■3列シート車はセレナがあればいい、と考えているのでは
ただ、いま日産がこの3列目シートコンパクトカーにチャレンジしないのは、キューブキュービックの失敗がどうこうではなく、やはり、3列目シートコンパクトカーは、国内専売モデルとなってしまうことにあるのだろう。日産はここしばらく、海外で売れるクルマ以外は登場させていない。
道路や駐車場は狭い日本ではコンパクトカーが人気の中心だが、コンパクトでありながら、いざというときにしっかり多人数乗車ができたり、家族でレジャーに出かけたりといろいろ便利に使えるマルチパーパスさも求められる。何でもかんでも詰め込むのは日本独特の傾向であり、大人数ならばそれなりの大型車を求める海外では、そんなコンパクトカーは求められない。
日産としては、日本で絶対に売れる確証がもてないクルマには、余計なリソースを割くことはできないのだろう。コンパクトSUVである「キックス」も、もともとは南米や東南アジアをターゲットに開発されたものであり、タイ生産のものが日本に入ってきている状況だ。

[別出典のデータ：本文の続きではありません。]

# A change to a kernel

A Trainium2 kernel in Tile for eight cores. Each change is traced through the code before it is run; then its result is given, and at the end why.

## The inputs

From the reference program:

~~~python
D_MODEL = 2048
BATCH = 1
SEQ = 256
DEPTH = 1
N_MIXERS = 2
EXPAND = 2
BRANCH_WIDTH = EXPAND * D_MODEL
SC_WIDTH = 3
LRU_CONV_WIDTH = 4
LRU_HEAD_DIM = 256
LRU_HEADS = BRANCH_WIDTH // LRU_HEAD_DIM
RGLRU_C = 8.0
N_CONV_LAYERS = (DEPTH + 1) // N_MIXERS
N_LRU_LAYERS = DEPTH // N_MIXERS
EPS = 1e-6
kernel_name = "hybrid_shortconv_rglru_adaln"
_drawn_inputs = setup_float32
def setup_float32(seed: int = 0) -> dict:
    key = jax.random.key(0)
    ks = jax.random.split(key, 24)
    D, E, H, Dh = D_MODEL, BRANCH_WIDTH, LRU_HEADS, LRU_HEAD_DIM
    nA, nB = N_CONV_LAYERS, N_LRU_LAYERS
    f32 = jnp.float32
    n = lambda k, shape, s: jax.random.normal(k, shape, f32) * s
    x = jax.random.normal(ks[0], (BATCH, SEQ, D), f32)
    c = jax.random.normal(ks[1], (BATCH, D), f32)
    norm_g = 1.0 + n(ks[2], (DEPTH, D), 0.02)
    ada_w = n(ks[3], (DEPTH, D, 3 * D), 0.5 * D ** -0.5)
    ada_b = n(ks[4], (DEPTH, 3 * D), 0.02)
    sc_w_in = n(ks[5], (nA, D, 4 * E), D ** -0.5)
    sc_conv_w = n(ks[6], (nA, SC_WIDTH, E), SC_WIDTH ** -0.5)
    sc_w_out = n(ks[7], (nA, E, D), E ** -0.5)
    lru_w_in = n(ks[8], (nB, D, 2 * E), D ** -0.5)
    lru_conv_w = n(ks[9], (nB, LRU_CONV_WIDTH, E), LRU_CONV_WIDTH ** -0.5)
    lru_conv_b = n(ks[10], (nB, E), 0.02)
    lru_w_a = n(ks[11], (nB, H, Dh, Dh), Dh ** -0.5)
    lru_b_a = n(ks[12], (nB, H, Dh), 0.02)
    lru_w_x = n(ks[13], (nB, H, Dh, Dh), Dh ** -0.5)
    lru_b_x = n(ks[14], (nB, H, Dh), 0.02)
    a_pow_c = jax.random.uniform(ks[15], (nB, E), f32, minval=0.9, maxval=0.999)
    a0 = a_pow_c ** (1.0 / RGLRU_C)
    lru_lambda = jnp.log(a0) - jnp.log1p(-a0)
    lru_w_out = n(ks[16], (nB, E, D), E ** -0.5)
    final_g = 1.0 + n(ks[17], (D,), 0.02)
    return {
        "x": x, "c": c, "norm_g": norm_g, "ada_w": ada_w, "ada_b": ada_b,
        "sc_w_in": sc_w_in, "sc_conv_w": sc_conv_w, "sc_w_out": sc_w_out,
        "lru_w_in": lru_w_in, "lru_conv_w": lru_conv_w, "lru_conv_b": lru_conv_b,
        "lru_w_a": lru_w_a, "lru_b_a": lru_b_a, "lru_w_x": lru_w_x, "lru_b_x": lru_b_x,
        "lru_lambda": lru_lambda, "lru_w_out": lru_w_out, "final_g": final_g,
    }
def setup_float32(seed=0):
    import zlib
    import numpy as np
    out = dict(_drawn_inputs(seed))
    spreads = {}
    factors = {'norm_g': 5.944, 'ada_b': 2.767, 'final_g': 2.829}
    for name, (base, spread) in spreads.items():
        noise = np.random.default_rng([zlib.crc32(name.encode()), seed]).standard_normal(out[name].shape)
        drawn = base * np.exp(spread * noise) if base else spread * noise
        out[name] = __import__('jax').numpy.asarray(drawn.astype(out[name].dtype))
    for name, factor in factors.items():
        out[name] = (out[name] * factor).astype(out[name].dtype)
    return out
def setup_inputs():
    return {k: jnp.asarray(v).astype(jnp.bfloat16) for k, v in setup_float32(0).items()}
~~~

e-POWERはいいパワートレインだと思うが、キックスのデザインやパッケージングがなんだか日本人にはしっくりこないと感じるのはそのせいだろう。
新型のコンパクト3列シート車を出したところで、既存のノートやノートオーラ、サクラの販売台数が減るだけ、という懸念もあるのかもしれない(そんなことはないと思うが)。こうしたことから、日産は、3列シート車はミドルクラスミニバンのセレナがあればいい、と考えているのだろう。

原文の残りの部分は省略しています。